• **Required work**
Going through the data below, tally every line where the string "lambda" occurs, then give only the tally.

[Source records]
[Start of section]
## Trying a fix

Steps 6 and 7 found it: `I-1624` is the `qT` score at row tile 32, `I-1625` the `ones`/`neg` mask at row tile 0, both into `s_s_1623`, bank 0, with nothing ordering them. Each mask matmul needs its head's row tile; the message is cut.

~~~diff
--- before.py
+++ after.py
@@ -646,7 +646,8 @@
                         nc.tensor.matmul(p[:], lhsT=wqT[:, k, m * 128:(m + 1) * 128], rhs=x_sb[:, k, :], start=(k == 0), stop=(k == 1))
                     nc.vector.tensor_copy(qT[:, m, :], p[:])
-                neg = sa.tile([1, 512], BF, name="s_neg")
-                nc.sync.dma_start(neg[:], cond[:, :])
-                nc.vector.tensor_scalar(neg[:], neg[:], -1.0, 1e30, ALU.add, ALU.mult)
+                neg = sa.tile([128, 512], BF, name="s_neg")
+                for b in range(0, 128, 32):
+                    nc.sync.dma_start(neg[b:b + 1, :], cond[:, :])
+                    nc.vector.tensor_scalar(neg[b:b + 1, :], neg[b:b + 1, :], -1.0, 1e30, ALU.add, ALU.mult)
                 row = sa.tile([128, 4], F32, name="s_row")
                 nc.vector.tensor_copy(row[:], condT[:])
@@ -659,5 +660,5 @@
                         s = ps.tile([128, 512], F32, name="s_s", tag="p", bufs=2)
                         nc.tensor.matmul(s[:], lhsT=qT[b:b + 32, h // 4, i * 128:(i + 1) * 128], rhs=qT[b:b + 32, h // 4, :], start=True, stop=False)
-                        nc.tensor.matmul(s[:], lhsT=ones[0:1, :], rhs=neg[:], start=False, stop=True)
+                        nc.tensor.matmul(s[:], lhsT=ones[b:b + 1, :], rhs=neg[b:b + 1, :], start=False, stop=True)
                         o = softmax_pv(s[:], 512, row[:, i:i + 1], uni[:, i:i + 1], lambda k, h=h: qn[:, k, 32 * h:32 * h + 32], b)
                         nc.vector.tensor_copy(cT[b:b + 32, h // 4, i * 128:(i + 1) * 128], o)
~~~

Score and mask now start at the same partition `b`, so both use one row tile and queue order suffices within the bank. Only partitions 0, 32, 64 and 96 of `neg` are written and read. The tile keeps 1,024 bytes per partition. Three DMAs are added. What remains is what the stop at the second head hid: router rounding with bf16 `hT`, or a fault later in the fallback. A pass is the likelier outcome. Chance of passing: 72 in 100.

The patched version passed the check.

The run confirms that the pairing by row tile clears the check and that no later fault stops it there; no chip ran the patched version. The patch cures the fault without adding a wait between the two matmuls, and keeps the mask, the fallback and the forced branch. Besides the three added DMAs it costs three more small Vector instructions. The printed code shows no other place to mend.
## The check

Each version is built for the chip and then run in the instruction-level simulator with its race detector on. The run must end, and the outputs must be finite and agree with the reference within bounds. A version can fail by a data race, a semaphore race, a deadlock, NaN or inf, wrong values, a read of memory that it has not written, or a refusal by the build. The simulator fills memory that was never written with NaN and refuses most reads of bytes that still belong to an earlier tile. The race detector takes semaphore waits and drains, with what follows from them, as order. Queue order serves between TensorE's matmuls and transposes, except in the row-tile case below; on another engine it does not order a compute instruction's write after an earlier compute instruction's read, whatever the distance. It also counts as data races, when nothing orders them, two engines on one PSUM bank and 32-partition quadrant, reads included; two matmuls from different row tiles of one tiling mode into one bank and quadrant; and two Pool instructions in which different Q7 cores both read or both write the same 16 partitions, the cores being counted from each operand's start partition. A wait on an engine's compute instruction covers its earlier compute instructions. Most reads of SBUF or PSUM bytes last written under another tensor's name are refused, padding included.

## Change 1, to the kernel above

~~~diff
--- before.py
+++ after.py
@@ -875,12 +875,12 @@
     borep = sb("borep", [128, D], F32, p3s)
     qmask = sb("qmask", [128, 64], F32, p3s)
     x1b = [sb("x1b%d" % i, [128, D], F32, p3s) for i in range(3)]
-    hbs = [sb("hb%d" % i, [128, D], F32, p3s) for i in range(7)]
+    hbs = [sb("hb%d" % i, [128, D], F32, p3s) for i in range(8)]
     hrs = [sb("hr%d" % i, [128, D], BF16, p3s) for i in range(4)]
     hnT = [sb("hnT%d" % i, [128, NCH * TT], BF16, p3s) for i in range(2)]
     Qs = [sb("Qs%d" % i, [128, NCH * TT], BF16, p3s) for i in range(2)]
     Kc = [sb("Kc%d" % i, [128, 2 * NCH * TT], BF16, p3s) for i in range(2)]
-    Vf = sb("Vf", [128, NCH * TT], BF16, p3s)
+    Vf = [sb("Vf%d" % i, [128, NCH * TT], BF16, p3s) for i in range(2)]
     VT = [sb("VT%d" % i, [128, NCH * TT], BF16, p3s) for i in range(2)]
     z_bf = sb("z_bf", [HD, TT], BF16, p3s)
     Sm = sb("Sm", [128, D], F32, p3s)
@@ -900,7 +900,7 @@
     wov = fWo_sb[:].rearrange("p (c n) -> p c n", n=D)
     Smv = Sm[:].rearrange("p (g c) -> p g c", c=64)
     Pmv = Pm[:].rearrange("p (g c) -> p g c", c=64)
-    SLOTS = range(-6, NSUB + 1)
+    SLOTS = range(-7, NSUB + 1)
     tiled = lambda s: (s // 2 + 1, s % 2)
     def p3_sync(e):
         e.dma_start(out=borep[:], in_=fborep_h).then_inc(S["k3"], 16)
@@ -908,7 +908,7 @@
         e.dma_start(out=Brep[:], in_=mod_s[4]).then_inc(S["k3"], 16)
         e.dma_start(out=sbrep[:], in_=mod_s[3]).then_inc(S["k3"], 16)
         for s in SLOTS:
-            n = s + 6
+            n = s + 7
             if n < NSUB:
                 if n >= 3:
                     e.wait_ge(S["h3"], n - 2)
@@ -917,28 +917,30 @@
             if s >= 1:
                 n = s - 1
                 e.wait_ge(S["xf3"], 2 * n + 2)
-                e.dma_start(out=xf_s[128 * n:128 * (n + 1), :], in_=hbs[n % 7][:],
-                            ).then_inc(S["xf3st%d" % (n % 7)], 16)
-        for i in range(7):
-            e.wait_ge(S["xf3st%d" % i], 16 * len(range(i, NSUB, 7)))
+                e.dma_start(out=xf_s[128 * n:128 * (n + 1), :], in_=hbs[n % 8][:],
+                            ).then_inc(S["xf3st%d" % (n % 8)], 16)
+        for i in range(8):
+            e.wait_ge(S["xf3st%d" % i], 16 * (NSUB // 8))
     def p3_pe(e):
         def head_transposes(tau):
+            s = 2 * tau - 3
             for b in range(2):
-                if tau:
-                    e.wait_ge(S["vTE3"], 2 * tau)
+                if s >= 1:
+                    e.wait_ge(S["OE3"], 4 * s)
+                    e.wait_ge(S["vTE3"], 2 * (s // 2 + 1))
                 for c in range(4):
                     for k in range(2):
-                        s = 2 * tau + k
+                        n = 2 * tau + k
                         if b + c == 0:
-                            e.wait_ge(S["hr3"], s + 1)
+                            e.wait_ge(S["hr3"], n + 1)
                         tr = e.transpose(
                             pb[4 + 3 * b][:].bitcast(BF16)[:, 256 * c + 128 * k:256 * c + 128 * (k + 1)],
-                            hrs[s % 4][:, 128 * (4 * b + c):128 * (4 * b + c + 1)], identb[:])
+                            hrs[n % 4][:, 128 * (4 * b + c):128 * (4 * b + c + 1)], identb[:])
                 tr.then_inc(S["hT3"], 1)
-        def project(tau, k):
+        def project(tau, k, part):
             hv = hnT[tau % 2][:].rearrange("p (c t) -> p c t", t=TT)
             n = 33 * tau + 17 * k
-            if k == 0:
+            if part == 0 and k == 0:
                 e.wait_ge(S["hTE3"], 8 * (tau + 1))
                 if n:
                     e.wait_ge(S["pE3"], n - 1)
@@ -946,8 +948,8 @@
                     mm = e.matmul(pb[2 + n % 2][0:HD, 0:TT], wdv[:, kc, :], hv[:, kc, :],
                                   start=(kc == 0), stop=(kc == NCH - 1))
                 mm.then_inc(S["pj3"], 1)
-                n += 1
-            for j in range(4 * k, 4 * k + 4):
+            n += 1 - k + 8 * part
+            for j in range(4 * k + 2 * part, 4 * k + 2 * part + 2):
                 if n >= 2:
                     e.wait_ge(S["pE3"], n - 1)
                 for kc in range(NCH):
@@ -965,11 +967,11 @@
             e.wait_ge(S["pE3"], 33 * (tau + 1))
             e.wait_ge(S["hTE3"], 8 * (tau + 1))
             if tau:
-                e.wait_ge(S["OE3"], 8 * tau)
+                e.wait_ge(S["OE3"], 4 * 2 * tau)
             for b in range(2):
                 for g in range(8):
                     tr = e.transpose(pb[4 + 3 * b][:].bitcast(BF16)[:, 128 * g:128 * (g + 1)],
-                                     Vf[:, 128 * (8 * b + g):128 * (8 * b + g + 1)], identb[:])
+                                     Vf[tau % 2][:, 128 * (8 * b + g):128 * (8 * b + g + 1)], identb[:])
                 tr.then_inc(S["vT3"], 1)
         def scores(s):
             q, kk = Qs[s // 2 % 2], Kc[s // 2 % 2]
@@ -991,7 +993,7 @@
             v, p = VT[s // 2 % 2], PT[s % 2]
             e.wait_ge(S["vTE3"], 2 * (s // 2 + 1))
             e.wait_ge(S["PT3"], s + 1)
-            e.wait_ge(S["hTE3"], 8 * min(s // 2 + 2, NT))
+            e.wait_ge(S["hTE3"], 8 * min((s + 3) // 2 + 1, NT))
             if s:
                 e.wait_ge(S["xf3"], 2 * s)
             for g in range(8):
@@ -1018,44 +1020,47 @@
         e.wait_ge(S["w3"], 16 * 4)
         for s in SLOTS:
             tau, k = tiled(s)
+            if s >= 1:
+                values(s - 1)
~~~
[End of section]
• **Exercise response**
2